Joseph Roth
Joseph Roth, born Moses Joseph Roth on September 2, 1894, in Brody, Austrian Galicia, was an influential Austrian writer and journalist whose works often explored themes of social injustice and the plight of Eastern European Jews. Raised in a large Orthodox Jewish community, Roth attended German-language schools and later pursued literature at the University of Vienna. His literary career began with poetry and essays, but his experiences during and after World War I profoundly shaped his perspective and writing.
Roth's notable works include the novels "Hotel Savoy" and "Radetzky March," which reflect the societal decay of post-war Europe and the disintegration of the Austro-Hungarian Empire, respectively. His essay "The Wandering Jews" poignantly captures the challenges faced by Jews uprooted by war and migration. Following the rise of the Nazi regime in 1933, Roth went into exile, living in various Western European countries until his death in Paris on May 27, 1939. His contributions to literature have gained renewed recognition over the years, making him a significant voice on the complexities of identity and belonging in a turbulent era. His elegant prose continues to resonate with readers and scholars alike.
Subject Terms
Joseph Roth
Austrian novelist and essayist
- Born: September 2, 1894
- Birthplace: Brody, Austrian Galicia, Austro-Hungarian Empire (now in Ukraine)
- Died: May 27, 1939
- Place of death: Paris, France
Biography
Joseph Roth was born Moses Joseph Roth on September 2, 1894, in Brody, Austrian Galicia, which at that time was in the eastern part of the Austro-Hungarian Empire and today is in the Ukraine. His parents were part of a large Orthodox Jewish community, not uncommon in that part of the old empire. His father, Nachum Roth, was an unsuccessful traveling businessman who died, the victim of a psychopathic disorder, in 1910. Joseph was raised by his mother, Maria (or Miriam) Roth, née Grübel, and his grandfather Jechiel Grübel, a successful draper and orthodox Jew in Brody. The boy attended the elementary school and the Royal-Imperial Crown Prince Rudolph Gymnasium in Brody, where German was the language of instruction. At home, the family spoke German, but Roth also learned Polish, Yiddish, and Ukrainian. After his graduation with honors in 1913, he attended the University of Lemberg (Lvov) for one semester and the University of Vienna from 1914 to 1916. He studied literature and began his career as a writer, publishing poetry, short stories, and essays in a Viennese newspaper. From 1916 until 1918 he served in the Austrian army.

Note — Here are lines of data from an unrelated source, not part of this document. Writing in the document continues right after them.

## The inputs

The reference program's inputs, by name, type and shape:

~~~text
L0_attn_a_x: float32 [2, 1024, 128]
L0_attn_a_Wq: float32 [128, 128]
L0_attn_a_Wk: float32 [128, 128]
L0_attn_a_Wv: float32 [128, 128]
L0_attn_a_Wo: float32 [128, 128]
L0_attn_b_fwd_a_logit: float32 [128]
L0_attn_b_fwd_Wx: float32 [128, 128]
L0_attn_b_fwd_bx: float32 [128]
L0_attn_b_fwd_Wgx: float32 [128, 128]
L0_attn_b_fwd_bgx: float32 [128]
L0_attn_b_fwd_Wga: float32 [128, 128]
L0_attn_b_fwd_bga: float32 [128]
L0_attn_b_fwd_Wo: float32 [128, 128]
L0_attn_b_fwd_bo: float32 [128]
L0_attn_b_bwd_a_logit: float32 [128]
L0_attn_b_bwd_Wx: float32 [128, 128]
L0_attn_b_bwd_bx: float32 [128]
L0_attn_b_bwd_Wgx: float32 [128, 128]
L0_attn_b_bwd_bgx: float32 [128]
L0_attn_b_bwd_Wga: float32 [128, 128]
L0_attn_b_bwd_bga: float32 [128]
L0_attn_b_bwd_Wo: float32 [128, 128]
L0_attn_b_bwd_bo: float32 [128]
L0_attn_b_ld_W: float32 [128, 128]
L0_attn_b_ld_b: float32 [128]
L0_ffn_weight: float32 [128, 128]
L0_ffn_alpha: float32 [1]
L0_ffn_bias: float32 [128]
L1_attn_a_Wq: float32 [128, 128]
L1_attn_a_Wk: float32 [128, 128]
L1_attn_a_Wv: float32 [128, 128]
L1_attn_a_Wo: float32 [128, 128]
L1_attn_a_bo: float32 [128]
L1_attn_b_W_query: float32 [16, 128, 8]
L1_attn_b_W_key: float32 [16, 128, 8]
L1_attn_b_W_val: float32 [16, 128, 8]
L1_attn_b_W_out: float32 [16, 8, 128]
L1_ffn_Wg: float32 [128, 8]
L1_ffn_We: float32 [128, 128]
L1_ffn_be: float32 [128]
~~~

For a number of years following World War I, Roth was concerned almost exclusively with political and social issues. Although he was essentially a conservative, at this time he embraced the socialist point of view—he even signed some of his newspaper articles “Red Joseph.” He investigated the plight of the outsider, with special interest in the fate of the eastern European Jews, the Ashkenazim. In 1924 he developed this theme in a series of novels. Like most of his fictional work, these novels appeared serially in newspapers. Hotel Savoy appeared in the distinguished Frankfurter Zeitung, and Rebellion was serialized in the Berlin newspaper Vorwärts in 1924. Both novels treat the topic of social injustice that the outsiders and victims of the war encounter in Western European society. Hotel Savoy portrays a microcosm of a society suffering decay and corruption, while Rebellion illustrates the life of a disabled war veteran who loses his organ grinder’s license and is thus another victim of capitalism.

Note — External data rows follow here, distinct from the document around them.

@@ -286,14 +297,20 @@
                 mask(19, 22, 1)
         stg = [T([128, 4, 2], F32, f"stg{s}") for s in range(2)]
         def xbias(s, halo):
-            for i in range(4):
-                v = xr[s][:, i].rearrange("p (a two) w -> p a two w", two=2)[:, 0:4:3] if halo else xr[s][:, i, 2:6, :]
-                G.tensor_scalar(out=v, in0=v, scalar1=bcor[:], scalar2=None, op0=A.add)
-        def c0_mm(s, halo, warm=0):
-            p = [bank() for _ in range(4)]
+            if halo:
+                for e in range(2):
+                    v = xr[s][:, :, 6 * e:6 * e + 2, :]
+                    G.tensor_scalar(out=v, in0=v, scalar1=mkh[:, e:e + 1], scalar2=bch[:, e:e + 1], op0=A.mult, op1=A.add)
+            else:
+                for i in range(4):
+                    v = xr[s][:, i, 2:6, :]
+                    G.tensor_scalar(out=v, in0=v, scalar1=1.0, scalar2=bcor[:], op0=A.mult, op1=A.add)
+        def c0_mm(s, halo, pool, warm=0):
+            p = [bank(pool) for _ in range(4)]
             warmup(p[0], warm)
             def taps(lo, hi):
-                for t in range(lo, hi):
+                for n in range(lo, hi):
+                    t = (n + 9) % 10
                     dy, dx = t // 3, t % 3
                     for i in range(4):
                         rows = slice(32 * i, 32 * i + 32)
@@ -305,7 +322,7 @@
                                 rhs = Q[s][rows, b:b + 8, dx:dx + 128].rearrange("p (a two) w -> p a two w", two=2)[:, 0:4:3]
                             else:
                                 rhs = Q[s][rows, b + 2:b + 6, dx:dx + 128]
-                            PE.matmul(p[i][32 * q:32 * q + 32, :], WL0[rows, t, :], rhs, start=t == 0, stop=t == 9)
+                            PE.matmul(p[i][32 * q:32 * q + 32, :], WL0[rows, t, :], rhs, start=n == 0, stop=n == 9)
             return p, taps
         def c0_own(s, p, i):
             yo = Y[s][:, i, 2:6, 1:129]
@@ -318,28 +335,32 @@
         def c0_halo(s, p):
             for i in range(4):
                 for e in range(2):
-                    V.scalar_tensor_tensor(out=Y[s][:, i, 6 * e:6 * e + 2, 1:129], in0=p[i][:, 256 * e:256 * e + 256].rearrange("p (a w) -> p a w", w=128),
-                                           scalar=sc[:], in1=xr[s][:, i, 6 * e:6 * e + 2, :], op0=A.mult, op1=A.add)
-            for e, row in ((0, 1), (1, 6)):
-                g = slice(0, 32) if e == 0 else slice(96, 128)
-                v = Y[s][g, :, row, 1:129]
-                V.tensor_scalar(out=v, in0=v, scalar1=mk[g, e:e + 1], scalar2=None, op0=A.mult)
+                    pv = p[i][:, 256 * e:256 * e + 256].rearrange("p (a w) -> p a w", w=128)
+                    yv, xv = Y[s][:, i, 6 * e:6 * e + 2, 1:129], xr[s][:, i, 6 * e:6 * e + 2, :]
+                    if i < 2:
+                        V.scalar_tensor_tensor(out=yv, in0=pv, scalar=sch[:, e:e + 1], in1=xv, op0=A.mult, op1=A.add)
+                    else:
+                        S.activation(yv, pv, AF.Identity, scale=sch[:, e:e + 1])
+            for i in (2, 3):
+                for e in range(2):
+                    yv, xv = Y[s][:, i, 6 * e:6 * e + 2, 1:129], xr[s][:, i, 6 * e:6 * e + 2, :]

From the mid-1920s to the late 1920s Roth traveled to eastern Europe on assignment for a newspaper. He published his major essay The Wandering Jews in 1927. The essay portrays migrating Jews who were uprooted by the war from the small Jewish towns of the east, where they had celebrated their traditions and values, to be resettled in the major metropolitan centers of Berlin, Vienna, and Paris, where they were assimilated by western Jewry. The fate of the eastern European Jew in postwar Western European society was articulated most poetically in Job. Through these journalistic and fictional writings preceding the time of the Holocaust, Roth served as an insightful and sensitive reporter on the terrible destiny awaiting the Jews of Europe.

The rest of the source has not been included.